After months of waiting, today Facebook’s Oversight Board finally handed down the biggest ruling of its short existence — the question of whether to uphold the ban on Donald Trump. The verdict? Send the question back to Facebook, and give them six more months to decide.

In fairness, it wasn’t quite that bad. The initial ban was upheld, and the board made specific rulings on the questions of whether Trump’s posts were inciting violence, and whether world leaders should get special treatment. For now, Facebook can continue to block Trump, which means that on the face of it, this is a win for anti-Trumpers. Unless you’re visiting his self-hosted website, you’ll remain blessedly safe from Trump posts.

But the ruling also went out of its way to avoid settling the long-term question of whether Facebook is allowed to permanently ban leaders like Trump. The board found the initial ban was justified since Trump’s January 6th posts really did incite violence — but it wasn’t enough to justify a permanent ban. So even as the board affirmed the initial ban, it called on Facebook to set a new policy for how and when Trump could regain Facebook access.

“It is not permissible for Facebook to keep a user off the platform for an undefined period, with no criteria for when or whether the account will be restored,” the ruling reads.

In practical terms, that means Facebook is going to keep litigating the specifics of the Trump ban for at least the next six months, and probably a whole lot longer. Facebook has until October to come up with a specific policy to justify the ban, to be put in place across the platform. But that policy will likely need more review from inside Facebook once it’s developed, and then another round of appeal to the Oversight Board. Then Trump can try to get back on Facebook (or make just enough effort to justify restarting his feud with the platform), and there will need to be another round of reviews on that, too.

And of course, because none of the Oversight decisions are binding on Facebook, the company is free to delay past any of those deadlines if it wants more time. In a statement after the decision, the progressive group Common Cause described it as “an endless cycle of uncertainty,” and it’s hard to disagree. The process could easily stretch through the 2024 election, and given the political interests involved, it’s not clear how it could ever fully resolve.

If you were hoping to stop talking about Donald Trump online, this is close to a worst-case scenario. The moderation merry-go-round is a political liability for Facebook, and the longer it goes unresolved, the more anger will be stirred up against the platform. The point of founding the Oversight Board was to shovel some of that responsibility onto another group, but this decision puts the ball right back in Facebook’s court. You can already see conservative media figures using the ruling to take shots at the company — and I’m sure lots of Facebook employees are shuddering at the prospect of doing it all again in six months.
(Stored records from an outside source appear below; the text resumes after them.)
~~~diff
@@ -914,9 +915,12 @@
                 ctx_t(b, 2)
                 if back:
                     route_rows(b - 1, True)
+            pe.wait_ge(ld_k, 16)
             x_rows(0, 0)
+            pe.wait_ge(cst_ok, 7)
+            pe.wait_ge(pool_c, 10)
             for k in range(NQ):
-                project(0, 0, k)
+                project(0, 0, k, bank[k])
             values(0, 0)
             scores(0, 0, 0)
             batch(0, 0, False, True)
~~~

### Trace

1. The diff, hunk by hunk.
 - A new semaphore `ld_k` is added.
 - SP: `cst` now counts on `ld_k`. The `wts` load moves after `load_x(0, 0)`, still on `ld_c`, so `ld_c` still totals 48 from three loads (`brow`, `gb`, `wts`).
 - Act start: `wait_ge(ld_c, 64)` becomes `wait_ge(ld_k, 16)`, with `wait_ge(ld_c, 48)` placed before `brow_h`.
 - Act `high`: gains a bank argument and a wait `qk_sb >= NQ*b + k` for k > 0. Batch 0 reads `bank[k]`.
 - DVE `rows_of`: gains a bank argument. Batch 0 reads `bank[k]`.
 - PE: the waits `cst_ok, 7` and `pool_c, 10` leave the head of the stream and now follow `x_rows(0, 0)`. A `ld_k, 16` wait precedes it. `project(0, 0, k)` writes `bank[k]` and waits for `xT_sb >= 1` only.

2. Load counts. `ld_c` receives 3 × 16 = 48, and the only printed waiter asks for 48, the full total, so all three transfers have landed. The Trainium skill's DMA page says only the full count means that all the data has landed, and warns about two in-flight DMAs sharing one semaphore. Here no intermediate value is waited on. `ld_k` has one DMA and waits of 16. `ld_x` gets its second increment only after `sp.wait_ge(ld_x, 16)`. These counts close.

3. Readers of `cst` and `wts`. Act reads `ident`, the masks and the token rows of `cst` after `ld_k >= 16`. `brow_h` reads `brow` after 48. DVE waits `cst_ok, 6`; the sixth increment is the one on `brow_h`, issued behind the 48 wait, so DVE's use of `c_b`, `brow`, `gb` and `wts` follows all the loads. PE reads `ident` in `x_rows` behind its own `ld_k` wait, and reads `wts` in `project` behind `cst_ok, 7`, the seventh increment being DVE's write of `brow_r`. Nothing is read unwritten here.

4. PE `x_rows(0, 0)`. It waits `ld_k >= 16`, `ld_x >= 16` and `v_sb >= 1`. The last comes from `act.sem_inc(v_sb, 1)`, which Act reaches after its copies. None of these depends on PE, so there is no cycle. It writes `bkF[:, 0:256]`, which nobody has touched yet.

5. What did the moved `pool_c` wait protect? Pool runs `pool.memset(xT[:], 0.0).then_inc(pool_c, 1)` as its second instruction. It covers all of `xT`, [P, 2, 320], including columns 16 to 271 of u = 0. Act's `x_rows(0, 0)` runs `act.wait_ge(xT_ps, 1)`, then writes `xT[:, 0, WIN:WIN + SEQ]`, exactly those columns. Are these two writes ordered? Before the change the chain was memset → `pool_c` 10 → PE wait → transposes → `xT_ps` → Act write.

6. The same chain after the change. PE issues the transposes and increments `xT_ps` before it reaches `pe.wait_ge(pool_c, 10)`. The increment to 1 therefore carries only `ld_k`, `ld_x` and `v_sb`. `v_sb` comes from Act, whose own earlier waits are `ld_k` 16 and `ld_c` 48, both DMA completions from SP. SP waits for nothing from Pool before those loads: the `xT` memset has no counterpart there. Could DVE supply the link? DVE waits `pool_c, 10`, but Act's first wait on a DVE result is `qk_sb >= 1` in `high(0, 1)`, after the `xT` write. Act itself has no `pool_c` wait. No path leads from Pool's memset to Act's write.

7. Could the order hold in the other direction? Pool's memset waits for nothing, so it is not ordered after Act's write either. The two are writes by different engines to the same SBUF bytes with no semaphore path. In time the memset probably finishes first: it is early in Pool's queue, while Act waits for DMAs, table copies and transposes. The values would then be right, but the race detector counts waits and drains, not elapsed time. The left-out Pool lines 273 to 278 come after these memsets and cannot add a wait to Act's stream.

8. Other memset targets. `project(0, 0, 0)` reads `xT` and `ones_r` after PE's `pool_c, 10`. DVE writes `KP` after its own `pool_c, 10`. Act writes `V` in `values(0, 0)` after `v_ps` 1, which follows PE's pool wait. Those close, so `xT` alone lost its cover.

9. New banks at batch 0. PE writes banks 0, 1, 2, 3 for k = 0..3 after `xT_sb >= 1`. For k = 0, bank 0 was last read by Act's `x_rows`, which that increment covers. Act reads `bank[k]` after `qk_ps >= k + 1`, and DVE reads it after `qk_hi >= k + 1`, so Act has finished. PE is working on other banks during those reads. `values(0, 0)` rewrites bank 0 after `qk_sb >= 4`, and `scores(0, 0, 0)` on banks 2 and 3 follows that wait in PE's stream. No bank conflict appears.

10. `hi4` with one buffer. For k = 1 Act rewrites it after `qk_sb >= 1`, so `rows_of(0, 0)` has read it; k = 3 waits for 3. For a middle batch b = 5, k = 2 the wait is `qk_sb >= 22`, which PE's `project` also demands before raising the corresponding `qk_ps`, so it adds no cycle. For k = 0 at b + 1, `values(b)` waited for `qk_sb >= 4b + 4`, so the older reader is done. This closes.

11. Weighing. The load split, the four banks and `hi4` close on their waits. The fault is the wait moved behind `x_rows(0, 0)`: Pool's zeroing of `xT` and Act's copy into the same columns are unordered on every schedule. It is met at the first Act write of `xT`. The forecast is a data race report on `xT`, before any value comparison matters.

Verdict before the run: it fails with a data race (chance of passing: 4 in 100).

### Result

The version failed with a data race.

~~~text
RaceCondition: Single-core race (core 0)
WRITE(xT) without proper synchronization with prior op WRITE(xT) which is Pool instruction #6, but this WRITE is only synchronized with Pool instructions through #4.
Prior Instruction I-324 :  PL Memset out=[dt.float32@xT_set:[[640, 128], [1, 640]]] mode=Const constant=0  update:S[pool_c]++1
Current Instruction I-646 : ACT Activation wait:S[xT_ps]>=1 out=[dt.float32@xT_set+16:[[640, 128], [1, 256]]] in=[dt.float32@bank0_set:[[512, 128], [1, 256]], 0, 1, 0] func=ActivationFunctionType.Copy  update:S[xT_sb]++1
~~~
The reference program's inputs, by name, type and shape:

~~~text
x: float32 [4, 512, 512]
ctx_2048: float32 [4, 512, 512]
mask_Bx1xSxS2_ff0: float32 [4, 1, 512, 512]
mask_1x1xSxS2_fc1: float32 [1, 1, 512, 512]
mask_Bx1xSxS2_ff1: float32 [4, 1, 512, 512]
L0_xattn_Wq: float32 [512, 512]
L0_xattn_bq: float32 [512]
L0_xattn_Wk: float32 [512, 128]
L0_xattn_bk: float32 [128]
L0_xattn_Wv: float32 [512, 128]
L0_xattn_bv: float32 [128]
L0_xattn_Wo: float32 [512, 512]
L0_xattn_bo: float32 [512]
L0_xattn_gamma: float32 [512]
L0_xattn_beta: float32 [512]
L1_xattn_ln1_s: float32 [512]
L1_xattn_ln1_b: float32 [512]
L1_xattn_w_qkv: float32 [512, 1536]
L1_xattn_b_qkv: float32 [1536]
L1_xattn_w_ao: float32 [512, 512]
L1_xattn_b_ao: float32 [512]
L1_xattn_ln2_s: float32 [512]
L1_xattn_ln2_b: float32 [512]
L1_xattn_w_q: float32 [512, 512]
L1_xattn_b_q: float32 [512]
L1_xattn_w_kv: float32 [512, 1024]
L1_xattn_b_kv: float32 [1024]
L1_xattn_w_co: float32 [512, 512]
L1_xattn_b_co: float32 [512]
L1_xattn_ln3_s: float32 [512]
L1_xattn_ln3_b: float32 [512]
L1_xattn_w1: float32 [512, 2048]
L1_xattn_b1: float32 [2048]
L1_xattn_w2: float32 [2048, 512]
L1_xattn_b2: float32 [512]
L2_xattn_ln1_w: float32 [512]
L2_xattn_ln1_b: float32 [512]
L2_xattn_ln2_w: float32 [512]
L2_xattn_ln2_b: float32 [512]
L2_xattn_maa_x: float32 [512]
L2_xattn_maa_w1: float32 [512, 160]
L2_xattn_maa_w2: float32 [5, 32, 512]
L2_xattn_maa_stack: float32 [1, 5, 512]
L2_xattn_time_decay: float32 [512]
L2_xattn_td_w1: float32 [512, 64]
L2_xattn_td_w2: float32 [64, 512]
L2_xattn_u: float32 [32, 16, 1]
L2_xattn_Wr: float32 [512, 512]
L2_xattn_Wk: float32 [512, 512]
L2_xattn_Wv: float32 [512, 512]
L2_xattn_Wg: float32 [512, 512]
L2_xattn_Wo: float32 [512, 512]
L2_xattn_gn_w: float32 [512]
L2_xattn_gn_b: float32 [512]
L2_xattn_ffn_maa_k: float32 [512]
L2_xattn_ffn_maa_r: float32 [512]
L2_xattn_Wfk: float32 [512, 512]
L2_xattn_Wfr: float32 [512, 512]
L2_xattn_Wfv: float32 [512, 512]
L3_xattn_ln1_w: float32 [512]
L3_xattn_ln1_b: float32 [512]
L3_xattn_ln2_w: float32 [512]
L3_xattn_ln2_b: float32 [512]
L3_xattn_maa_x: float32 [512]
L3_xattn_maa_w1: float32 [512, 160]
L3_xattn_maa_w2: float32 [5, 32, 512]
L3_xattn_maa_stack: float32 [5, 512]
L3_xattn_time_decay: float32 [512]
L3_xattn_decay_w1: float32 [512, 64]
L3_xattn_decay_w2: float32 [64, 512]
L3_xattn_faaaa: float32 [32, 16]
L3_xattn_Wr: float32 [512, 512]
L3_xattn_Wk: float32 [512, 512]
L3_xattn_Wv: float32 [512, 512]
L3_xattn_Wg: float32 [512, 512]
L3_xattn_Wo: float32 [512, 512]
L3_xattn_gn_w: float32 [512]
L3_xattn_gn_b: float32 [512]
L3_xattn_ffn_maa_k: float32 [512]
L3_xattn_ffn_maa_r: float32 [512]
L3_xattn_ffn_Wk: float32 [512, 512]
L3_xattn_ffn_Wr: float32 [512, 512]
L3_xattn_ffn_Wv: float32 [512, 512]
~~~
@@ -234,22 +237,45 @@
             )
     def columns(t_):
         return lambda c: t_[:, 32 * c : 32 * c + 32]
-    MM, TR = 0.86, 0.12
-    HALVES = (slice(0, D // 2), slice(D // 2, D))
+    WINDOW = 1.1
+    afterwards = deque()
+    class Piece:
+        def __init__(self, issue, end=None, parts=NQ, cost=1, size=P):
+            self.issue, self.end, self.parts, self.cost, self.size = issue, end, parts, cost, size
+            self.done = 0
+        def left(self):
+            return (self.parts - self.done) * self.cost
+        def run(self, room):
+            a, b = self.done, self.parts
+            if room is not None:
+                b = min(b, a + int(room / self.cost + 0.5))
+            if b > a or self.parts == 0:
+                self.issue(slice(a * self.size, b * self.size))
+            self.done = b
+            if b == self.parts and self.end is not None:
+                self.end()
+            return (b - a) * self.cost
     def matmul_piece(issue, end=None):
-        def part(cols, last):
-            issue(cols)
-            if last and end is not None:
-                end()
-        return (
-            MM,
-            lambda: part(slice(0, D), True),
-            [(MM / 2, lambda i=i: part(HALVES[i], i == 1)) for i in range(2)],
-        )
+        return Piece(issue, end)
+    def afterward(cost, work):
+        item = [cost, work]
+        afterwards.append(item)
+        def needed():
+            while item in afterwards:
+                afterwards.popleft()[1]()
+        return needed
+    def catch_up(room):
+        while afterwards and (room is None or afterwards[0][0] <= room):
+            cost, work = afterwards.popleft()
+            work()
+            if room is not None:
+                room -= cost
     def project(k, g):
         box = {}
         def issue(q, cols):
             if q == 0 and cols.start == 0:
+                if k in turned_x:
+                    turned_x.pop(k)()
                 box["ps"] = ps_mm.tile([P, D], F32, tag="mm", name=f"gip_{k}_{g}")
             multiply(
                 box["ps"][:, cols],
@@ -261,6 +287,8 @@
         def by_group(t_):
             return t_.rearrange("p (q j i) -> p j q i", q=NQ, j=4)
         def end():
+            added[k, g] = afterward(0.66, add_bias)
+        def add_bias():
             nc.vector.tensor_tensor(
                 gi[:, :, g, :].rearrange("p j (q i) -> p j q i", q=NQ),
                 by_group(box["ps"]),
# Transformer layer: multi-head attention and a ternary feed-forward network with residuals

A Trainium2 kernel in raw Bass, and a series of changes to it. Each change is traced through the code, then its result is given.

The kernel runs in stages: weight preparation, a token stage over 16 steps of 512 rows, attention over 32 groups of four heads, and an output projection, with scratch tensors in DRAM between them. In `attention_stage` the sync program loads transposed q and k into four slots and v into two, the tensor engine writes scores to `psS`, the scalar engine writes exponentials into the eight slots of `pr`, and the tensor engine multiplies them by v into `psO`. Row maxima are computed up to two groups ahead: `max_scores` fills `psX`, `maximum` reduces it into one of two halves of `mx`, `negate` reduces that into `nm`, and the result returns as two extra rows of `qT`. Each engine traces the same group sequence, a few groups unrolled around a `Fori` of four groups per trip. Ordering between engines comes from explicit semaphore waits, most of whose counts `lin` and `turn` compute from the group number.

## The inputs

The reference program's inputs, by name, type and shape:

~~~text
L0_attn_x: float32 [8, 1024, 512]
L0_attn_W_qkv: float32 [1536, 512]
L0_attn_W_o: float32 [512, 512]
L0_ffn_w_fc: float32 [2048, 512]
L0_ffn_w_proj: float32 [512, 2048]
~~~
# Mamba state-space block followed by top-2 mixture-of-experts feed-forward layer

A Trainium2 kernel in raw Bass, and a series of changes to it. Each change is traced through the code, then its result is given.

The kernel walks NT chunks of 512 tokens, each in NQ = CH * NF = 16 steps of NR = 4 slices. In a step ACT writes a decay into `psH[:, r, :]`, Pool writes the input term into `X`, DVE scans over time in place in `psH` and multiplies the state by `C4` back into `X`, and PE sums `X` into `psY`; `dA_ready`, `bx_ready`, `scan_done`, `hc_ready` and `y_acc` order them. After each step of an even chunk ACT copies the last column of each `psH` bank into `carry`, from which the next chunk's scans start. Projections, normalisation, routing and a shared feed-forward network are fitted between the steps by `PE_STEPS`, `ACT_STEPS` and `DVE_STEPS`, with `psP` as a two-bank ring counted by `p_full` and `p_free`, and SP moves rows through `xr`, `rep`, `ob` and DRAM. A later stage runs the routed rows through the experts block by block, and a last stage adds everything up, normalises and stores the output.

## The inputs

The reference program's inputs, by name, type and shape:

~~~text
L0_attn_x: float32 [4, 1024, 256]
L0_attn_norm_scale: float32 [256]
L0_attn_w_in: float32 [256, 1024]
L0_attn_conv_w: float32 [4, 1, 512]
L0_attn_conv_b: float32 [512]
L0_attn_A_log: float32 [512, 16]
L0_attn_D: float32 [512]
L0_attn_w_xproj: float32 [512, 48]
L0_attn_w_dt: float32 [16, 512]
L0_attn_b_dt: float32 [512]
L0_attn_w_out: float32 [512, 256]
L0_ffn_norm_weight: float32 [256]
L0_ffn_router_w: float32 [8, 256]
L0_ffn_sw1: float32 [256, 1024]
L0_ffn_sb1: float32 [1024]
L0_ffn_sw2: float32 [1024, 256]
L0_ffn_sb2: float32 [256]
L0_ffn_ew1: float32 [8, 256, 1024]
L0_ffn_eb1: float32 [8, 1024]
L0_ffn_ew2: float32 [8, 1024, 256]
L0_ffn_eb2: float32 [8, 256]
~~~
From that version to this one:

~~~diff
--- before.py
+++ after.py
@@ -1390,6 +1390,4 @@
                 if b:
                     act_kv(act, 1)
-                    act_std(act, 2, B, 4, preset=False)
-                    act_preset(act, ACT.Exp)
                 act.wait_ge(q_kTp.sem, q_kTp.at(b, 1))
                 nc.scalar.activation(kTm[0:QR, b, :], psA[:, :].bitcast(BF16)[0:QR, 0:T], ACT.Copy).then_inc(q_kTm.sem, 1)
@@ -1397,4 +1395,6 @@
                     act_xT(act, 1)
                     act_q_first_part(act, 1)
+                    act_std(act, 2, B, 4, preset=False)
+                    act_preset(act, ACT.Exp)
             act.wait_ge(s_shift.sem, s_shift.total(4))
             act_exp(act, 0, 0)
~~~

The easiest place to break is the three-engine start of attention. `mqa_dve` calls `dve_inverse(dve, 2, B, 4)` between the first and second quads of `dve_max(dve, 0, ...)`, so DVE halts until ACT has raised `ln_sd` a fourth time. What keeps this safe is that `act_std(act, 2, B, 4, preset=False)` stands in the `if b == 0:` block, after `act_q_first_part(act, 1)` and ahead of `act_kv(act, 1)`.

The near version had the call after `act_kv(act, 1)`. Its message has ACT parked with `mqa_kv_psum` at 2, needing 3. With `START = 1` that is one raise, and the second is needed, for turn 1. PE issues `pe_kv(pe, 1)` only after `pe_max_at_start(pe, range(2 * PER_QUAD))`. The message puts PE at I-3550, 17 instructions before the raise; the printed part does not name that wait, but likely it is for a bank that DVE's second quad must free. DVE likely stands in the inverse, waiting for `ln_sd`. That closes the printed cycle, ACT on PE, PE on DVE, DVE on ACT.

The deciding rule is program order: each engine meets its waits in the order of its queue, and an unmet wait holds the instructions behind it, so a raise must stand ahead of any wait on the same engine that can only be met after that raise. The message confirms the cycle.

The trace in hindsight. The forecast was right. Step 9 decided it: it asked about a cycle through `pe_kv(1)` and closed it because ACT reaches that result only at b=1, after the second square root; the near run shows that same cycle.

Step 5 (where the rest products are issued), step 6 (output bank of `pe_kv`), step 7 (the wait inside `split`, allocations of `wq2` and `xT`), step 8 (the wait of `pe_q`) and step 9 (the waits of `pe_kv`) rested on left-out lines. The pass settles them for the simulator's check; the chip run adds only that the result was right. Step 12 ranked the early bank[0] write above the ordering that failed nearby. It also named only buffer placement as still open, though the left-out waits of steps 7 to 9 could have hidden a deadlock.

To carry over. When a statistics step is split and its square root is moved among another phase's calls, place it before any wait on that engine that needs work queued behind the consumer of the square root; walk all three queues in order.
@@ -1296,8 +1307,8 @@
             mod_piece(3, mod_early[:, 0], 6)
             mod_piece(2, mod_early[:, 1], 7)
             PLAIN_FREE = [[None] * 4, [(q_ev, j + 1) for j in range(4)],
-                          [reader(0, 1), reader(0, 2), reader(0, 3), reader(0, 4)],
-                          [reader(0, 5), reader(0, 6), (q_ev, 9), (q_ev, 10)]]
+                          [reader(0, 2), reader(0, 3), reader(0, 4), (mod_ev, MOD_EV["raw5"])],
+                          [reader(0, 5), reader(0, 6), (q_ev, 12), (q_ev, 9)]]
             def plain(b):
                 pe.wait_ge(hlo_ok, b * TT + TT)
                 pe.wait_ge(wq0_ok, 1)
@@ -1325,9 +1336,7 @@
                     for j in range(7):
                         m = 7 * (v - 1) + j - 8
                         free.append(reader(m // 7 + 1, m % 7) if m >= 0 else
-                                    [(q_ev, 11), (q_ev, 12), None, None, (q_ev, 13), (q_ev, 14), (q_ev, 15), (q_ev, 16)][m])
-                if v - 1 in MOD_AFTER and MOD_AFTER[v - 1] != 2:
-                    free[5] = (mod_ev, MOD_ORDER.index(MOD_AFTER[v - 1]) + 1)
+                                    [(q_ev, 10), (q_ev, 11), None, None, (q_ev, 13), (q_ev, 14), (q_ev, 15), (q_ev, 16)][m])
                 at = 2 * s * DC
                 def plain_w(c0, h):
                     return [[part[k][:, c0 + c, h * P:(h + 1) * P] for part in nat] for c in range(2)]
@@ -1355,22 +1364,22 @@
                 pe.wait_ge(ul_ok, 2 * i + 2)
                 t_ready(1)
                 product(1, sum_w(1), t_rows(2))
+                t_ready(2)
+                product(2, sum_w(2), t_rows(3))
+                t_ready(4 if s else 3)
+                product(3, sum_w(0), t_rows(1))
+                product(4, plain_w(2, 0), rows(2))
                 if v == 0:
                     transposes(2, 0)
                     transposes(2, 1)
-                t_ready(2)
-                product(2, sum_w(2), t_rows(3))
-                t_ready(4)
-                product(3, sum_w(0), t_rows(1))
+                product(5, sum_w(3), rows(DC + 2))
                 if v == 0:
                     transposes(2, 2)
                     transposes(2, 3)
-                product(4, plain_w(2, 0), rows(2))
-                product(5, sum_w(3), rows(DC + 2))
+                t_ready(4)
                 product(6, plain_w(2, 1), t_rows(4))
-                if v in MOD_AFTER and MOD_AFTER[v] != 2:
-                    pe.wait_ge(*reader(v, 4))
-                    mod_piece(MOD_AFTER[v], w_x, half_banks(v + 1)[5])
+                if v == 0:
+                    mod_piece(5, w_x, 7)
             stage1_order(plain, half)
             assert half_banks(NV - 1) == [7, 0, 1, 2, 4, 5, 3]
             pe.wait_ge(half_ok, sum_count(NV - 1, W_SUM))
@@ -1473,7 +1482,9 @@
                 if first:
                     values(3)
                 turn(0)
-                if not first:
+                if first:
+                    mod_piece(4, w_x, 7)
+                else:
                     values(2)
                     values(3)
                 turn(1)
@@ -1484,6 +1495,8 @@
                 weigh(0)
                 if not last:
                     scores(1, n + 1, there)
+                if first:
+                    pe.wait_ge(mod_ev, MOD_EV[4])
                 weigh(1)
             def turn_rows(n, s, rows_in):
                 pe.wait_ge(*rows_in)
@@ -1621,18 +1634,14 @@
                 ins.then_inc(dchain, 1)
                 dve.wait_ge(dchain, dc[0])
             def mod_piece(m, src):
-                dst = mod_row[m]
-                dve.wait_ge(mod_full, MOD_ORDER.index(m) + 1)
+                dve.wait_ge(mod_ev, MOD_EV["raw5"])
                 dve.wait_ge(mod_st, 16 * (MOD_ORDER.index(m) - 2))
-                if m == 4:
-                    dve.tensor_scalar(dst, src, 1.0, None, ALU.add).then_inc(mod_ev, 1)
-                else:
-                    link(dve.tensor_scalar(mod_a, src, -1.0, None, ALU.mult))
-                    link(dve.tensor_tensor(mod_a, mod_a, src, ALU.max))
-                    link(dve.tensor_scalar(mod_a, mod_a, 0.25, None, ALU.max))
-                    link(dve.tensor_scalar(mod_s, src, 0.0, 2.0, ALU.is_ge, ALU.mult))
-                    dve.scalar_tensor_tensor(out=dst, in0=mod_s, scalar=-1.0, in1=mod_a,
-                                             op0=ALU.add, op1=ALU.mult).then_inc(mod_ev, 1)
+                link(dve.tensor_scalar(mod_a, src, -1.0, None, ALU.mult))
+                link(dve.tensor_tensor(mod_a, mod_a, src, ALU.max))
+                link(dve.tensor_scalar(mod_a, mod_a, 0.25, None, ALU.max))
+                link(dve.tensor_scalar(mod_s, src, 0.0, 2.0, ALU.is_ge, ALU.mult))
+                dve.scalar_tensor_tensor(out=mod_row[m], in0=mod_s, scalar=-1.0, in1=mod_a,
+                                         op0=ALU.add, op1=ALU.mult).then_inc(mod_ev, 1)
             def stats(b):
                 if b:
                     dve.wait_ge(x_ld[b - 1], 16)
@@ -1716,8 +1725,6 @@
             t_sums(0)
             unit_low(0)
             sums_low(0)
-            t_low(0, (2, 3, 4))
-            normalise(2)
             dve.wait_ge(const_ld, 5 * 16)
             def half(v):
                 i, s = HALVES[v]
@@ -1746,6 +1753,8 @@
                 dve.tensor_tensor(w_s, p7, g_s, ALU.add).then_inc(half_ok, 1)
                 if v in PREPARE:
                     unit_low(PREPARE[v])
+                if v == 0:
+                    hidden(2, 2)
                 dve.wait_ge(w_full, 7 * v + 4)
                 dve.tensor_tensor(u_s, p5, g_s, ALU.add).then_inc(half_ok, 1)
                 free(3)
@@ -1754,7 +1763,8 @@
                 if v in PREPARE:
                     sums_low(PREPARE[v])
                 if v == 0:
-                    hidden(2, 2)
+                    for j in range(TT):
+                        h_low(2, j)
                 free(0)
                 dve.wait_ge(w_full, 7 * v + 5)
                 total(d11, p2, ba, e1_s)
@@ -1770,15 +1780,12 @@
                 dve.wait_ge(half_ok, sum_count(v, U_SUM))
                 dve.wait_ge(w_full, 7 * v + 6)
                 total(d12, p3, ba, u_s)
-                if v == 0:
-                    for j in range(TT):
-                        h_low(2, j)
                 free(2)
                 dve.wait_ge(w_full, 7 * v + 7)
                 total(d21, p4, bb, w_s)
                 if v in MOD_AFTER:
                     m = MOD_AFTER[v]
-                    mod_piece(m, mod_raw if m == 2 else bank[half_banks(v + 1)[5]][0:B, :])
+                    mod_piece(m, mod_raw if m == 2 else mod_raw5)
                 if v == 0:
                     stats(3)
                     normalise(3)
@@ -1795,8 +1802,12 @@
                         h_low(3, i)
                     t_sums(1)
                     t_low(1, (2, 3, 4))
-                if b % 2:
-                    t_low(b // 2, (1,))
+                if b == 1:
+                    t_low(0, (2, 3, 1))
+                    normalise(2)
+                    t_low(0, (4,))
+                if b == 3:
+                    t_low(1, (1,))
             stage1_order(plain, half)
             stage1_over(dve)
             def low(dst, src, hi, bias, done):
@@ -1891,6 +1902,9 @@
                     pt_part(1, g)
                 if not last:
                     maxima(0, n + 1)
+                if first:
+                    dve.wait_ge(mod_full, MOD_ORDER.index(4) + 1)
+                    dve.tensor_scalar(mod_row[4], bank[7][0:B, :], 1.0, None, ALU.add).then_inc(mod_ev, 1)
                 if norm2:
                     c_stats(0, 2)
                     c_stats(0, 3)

But there’s a deeper logic to the ruling, one that benefits both the Oversight Board and Facebook itself. As a Pew Research poll showed this morning, America is split over the question of whether Trump should be on Facebook, and a final ruling is sure to alienate one side or another. So from Facebook’s perspective, the less final this ruling is, the better. What looks like kicking the can down the road is really just leaving the door open for the losing side. Republicans who are mad can make their case to the board and have their opinions heard — whether it does them any good or not. And the next time Mark Zuckerberg is called before Congress, he can tell Republicans he’s working on a final policy that will get Trump back online. When he’s called a year later (or two years, or five years), he can say the same thing.

Platforms love keeping policy questions in limbo this way, in part because making a firm decision is so likely to cause trouble. Look at Twitter, which is always “thinking about” new features like editable tweets or paid subscriptions, but never seems to launch them. Or look at Facebook’s own behavior in politically unstable countries like Sri Lanka and Myanmar, where civil society groups said they worked with the platform for years without ever getting a real response to their demands. Making a decision means taking sides — and for a platform built on scale, that gambit rarely pays off.

You can see the same logic working in the Oversight Board itself. The board is slightly better positioned than Facebook to make unpopular decisions, but it’s still been careful to guard its credibility. The rulings so far have mostly made fine distinctions on existing policies, whether it’s ethnic slurs in Russia or not-quite hate speech in Burma. If the board makes an unpalatable decision — either kicking Trump off the platform permanently or, worse, letting him back on — it would face the same problem as Facebook: potentially losing credibility with an entire portion of Facebook’s user base. Better to kick the can down the road, “keep thinking,” and never land too hard on any one ruling.

That’s not to say the Oversight Board won’t do anything unpopular. Today’s ruling has already made a lot of conservatives angry, just as the initial ban did. Plotting a middle course doesn’t mean no one will be angry, and there will surely be more moments in the future when Facebook’s refusal to take sides makes one side particularly angry. But if you’re looking for certainty or finality from the Oversight Board’s appeal system, you’re looking in the wrong place. For now, the performative pondering of hard questions is just too convenient to give up.